## EXERCISE OBJECTIVE
Count up the lines below in which the string "zeroing" appears. The reply should be that number alone.

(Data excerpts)
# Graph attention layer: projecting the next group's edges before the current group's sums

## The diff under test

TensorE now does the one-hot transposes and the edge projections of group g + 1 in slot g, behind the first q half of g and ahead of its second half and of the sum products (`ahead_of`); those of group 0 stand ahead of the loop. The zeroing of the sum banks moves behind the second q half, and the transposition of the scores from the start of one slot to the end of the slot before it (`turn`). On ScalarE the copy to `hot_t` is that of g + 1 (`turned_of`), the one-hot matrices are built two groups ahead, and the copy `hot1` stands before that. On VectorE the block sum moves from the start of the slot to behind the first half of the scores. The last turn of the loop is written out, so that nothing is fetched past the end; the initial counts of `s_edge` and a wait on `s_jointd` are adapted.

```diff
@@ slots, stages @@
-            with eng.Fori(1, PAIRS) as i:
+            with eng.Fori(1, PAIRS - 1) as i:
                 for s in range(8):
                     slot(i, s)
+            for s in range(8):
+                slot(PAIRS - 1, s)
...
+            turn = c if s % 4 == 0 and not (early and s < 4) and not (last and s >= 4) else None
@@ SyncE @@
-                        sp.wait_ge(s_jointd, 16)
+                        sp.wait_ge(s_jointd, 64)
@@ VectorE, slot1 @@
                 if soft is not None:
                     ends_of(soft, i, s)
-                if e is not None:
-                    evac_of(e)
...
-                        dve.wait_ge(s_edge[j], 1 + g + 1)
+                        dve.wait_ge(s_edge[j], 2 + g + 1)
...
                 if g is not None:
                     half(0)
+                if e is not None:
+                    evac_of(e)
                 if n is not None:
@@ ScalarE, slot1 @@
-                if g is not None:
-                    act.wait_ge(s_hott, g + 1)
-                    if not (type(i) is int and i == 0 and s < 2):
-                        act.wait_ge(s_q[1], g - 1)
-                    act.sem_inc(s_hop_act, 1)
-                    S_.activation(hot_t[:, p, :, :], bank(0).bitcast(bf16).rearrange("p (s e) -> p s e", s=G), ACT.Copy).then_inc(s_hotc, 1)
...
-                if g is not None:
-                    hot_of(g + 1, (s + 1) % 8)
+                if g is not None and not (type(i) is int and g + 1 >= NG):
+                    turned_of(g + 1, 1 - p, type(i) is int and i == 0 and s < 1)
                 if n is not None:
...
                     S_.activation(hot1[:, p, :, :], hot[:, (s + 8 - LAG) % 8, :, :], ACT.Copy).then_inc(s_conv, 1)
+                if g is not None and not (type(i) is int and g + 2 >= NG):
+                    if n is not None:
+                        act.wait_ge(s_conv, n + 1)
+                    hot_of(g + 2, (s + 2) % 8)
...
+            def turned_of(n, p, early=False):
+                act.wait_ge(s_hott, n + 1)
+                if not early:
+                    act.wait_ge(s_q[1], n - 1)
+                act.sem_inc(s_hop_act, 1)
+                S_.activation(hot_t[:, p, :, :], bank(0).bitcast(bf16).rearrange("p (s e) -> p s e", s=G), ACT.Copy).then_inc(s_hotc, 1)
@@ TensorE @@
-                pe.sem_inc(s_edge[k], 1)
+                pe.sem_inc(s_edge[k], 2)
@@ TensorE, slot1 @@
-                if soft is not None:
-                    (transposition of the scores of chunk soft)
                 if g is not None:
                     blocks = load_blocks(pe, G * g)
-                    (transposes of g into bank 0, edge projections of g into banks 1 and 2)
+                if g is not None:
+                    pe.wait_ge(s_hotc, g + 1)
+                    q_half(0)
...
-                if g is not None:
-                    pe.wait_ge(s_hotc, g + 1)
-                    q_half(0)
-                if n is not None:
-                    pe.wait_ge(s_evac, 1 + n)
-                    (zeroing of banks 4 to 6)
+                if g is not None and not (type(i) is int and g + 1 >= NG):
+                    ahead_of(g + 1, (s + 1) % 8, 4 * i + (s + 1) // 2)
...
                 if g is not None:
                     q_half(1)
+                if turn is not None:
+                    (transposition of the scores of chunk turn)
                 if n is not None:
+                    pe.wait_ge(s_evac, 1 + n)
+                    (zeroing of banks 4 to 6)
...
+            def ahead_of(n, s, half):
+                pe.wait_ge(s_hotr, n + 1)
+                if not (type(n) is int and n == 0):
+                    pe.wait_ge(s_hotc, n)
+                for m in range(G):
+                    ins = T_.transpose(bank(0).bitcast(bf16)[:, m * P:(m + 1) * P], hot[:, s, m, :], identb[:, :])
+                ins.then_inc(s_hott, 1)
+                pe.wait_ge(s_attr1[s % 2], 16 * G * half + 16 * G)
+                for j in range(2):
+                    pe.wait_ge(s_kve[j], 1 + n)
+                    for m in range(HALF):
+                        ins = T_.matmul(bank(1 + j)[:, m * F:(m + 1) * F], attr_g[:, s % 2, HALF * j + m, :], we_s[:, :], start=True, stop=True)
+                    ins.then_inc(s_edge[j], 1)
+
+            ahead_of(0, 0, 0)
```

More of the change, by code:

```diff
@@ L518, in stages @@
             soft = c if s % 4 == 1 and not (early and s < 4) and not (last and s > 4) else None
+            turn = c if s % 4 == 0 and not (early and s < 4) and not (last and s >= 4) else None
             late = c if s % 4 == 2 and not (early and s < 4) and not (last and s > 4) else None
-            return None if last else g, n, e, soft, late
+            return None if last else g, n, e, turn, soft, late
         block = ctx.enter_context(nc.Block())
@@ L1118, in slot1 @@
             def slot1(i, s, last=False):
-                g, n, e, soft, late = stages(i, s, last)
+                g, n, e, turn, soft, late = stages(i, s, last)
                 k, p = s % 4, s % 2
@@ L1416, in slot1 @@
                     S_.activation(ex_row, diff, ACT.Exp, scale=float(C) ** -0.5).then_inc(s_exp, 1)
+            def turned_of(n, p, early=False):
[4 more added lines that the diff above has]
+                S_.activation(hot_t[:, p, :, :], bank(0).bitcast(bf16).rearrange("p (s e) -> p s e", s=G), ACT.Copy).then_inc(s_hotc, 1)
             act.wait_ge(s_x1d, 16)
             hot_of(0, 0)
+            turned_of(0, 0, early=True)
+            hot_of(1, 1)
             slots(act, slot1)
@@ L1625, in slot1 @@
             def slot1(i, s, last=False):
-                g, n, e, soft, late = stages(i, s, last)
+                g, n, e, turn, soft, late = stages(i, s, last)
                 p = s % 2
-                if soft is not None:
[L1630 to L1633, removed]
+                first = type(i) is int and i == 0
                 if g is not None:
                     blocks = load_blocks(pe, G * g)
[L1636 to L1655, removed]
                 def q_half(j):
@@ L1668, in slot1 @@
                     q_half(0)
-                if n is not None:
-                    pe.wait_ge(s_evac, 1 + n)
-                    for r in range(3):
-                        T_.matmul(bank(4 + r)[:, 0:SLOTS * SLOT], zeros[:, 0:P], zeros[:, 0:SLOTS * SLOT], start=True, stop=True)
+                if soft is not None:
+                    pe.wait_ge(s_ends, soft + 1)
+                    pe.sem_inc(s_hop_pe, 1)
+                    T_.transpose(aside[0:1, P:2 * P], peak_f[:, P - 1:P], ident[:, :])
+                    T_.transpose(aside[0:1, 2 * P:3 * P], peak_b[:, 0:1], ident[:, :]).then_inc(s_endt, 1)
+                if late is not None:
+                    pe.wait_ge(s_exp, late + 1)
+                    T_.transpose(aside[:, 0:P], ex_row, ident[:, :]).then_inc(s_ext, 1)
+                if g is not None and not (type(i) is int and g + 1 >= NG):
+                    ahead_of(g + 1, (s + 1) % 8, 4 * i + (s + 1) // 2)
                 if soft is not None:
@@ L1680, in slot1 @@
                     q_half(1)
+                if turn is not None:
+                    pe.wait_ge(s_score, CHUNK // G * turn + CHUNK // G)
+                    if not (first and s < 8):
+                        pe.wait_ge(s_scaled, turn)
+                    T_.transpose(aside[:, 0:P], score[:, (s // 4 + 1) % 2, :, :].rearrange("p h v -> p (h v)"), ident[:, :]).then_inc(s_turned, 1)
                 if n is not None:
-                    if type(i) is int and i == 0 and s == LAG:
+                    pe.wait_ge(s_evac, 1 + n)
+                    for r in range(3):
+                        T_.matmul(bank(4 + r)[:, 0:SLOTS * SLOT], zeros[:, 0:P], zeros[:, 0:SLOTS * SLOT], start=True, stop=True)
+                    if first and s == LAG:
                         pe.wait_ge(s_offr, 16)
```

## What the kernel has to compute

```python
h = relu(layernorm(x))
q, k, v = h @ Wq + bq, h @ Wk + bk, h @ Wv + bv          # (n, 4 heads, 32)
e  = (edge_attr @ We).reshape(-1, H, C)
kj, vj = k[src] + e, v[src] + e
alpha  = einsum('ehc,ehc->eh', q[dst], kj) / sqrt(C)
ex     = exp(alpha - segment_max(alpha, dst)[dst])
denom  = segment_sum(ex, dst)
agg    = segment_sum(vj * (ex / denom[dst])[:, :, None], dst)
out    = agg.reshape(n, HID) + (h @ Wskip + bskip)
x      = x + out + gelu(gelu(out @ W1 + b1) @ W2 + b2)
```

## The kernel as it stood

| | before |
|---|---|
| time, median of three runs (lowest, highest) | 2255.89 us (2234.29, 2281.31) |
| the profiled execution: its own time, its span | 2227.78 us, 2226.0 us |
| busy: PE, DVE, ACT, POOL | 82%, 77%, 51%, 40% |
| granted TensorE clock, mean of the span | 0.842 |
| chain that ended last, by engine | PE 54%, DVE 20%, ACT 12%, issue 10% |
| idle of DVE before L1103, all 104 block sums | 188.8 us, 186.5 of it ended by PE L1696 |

## OUTPUT BELOW
3